Directions for this task
Please find the lines in the following records that hold "packets", and copy them.

= = = = =

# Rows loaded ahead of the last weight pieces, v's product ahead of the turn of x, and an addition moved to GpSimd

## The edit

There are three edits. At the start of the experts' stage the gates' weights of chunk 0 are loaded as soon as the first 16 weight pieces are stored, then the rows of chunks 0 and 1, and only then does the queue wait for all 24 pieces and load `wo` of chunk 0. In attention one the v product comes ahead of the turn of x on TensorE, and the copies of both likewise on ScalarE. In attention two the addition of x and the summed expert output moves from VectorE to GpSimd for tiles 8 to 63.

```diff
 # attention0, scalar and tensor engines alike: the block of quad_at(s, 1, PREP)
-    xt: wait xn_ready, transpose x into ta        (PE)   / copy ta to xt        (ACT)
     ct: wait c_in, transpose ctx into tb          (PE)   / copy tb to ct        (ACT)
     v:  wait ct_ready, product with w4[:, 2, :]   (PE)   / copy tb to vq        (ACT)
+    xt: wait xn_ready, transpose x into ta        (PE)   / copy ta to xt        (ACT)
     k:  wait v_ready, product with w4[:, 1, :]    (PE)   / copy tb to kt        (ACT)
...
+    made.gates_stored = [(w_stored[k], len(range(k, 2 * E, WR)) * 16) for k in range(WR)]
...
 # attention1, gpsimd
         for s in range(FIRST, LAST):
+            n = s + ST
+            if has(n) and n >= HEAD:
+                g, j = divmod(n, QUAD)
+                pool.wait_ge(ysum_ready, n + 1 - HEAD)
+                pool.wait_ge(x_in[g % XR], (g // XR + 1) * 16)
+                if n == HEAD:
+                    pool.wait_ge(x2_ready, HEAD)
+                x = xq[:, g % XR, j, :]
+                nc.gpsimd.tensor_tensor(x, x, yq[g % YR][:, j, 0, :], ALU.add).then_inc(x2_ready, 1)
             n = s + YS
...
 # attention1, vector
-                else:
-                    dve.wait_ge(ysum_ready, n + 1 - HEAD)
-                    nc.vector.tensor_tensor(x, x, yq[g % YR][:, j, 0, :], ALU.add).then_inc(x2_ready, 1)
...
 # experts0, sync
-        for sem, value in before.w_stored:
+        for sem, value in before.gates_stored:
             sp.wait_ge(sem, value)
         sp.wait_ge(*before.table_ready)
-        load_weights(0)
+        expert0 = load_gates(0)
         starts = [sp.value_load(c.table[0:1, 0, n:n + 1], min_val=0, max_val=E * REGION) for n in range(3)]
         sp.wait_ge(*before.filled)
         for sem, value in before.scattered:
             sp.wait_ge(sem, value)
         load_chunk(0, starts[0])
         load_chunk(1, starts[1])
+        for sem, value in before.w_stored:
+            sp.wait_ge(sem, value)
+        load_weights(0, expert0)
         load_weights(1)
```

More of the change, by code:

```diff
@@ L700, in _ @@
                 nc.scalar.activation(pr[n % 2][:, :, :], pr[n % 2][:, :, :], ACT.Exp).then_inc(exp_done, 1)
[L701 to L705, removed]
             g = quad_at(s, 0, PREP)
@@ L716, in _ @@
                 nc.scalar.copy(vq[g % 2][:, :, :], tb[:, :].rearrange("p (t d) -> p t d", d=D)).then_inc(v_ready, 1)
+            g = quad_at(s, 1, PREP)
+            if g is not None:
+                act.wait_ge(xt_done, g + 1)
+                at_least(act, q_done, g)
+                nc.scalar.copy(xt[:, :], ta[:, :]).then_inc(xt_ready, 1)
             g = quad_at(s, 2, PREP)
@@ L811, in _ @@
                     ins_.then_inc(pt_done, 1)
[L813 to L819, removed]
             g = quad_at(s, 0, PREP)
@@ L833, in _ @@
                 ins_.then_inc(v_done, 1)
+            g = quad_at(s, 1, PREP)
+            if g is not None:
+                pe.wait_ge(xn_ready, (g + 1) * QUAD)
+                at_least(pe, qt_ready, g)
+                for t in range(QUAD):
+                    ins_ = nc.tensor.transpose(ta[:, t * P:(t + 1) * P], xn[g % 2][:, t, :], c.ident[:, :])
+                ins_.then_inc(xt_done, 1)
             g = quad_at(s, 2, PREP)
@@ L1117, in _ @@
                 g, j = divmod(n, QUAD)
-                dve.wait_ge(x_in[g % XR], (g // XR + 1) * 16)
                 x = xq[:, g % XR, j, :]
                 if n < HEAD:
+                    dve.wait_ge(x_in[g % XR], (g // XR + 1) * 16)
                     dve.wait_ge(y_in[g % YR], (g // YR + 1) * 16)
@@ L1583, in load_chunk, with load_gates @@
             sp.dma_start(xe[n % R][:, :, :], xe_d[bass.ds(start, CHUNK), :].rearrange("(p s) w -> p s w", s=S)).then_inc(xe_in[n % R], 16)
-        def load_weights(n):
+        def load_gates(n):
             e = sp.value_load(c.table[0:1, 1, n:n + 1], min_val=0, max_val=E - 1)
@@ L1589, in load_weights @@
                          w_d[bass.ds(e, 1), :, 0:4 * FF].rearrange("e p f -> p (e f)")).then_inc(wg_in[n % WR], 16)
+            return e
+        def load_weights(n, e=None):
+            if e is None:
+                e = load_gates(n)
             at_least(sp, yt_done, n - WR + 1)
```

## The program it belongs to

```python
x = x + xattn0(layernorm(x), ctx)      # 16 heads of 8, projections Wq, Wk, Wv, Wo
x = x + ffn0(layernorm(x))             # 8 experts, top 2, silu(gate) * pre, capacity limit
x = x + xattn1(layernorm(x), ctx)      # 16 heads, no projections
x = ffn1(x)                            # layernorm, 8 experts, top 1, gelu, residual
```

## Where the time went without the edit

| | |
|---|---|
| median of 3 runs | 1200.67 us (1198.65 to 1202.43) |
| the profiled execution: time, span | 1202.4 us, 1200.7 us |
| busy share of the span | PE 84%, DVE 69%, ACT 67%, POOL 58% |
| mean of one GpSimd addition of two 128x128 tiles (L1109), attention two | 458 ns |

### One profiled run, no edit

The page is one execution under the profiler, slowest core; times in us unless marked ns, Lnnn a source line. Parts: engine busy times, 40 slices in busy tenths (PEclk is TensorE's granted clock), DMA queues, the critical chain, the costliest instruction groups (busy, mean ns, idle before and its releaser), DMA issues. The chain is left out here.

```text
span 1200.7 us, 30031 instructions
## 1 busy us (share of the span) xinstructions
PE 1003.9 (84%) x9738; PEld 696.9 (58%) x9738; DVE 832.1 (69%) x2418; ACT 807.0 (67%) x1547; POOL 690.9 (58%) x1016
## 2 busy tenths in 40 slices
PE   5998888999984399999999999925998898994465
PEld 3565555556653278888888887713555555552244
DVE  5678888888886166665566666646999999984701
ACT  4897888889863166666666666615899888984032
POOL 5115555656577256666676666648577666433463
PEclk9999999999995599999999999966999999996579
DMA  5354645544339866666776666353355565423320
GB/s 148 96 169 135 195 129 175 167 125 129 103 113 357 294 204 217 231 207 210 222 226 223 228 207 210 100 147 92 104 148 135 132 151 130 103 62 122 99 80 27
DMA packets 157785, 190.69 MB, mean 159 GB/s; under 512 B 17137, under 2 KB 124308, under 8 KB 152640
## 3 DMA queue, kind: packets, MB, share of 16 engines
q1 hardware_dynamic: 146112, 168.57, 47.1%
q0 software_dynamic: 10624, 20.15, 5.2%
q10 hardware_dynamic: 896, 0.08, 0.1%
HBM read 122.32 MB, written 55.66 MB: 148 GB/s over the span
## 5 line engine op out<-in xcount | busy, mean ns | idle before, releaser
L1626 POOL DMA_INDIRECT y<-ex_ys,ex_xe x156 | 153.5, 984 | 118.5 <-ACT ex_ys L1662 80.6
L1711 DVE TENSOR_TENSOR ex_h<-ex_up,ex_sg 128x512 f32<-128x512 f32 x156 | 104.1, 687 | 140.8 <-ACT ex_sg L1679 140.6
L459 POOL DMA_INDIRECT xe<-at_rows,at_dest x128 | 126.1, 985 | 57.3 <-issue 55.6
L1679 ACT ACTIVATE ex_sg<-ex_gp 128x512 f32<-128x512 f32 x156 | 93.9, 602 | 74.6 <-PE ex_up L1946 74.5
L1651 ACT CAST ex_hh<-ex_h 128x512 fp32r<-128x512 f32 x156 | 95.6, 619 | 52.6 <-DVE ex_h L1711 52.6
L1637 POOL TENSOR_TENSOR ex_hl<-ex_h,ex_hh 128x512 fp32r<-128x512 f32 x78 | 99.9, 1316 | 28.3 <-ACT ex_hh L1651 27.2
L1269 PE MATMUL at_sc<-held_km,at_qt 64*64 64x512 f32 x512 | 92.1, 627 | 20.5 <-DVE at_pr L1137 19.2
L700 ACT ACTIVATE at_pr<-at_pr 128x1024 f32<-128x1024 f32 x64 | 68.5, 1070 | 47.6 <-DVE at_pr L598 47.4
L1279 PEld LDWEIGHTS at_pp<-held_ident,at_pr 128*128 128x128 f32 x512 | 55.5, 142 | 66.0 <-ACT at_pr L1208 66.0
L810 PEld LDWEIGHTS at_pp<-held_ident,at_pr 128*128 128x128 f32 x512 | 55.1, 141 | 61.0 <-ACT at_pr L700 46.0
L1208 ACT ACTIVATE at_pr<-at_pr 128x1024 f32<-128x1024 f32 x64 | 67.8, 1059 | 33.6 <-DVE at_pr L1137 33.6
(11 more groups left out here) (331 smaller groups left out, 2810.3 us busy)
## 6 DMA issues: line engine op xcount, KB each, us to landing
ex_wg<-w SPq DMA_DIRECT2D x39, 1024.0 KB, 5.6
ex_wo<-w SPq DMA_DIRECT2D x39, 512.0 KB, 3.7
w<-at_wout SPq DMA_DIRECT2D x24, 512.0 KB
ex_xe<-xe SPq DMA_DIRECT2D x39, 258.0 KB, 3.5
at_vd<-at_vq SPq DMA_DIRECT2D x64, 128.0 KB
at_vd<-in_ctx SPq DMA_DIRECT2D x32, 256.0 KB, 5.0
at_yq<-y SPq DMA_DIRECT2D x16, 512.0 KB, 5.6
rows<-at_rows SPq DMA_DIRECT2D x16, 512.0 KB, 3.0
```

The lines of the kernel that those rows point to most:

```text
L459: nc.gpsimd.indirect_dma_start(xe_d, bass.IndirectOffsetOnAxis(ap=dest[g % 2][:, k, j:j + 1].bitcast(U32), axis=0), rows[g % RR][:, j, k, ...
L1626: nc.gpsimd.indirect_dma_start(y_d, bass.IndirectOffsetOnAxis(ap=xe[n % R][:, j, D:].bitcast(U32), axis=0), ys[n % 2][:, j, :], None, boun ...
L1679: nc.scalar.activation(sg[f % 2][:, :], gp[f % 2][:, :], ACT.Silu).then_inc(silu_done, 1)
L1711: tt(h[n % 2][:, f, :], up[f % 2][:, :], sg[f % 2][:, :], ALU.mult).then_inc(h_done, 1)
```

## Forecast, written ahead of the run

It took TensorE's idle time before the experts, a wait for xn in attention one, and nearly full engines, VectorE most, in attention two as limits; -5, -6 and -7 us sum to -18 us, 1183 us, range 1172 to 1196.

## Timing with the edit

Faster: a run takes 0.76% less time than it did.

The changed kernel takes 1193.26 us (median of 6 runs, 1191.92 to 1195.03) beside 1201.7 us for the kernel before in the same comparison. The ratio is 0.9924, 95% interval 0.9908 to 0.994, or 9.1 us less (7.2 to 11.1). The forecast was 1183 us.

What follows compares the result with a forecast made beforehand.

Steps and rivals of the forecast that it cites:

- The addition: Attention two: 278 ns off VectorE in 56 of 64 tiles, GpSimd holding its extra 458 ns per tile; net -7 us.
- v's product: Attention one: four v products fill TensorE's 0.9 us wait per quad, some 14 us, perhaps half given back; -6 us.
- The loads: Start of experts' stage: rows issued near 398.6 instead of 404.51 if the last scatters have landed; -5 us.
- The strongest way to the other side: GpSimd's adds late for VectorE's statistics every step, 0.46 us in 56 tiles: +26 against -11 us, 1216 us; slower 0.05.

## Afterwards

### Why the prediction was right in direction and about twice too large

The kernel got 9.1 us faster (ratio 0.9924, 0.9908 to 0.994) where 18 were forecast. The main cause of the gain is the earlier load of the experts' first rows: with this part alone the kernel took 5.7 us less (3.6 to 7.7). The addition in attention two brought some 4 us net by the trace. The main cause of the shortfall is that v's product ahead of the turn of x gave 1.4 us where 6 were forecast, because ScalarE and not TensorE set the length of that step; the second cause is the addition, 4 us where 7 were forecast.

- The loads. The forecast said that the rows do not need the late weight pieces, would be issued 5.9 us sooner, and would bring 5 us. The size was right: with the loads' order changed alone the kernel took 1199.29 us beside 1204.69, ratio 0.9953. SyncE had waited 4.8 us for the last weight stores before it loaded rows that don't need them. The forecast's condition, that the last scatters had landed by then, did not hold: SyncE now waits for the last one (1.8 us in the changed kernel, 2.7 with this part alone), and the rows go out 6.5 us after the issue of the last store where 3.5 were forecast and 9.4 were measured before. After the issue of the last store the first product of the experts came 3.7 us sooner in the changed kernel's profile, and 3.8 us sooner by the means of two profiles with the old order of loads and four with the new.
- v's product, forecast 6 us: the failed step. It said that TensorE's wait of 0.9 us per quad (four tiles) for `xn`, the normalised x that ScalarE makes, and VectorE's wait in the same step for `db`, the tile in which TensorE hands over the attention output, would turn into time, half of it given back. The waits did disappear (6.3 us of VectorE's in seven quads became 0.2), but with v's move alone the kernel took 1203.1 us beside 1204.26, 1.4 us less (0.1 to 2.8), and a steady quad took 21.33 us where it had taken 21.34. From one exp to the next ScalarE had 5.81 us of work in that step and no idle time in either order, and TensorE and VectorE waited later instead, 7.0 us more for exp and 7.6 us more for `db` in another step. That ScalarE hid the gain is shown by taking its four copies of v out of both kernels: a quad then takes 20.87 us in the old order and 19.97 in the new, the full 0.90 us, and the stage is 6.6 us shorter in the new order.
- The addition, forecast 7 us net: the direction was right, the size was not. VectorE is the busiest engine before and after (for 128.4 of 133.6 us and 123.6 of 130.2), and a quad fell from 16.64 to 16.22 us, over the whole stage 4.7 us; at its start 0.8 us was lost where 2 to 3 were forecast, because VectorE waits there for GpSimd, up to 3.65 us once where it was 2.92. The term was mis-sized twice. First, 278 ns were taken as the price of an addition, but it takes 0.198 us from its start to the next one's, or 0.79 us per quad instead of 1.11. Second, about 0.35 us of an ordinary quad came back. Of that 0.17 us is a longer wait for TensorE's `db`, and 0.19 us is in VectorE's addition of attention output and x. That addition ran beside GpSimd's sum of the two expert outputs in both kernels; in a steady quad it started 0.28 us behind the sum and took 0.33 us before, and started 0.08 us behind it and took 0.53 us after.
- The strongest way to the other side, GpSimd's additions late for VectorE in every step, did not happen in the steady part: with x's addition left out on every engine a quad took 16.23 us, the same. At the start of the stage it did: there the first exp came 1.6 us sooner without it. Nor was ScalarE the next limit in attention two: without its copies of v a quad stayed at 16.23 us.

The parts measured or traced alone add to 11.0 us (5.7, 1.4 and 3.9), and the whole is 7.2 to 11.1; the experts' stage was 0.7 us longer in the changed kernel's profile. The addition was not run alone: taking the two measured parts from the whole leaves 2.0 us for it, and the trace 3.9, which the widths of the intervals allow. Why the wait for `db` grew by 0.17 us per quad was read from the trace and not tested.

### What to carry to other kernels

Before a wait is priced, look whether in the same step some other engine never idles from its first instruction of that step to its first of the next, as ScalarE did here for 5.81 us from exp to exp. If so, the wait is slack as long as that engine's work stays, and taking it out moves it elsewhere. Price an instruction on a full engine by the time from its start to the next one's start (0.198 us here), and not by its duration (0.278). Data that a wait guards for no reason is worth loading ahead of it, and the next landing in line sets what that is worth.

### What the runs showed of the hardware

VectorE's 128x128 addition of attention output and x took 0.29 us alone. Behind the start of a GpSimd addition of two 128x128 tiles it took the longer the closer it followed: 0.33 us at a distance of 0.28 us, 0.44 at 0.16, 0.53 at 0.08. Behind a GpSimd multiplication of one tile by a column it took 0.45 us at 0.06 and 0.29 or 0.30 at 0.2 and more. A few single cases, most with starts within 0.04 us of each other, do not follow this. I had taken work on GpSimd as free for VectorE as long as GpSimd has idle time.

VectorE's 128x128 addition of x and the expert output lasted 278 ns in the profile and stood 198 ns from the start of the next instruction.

= = = = =

Expected answer
DMA packets 157785, 190.69 MB, mean 159 GB/s; under 512 B 17137, under 2 KB 124308, under 8 KB 152640
## 3 DMA queue, kind: packets, MB, share of 16 engines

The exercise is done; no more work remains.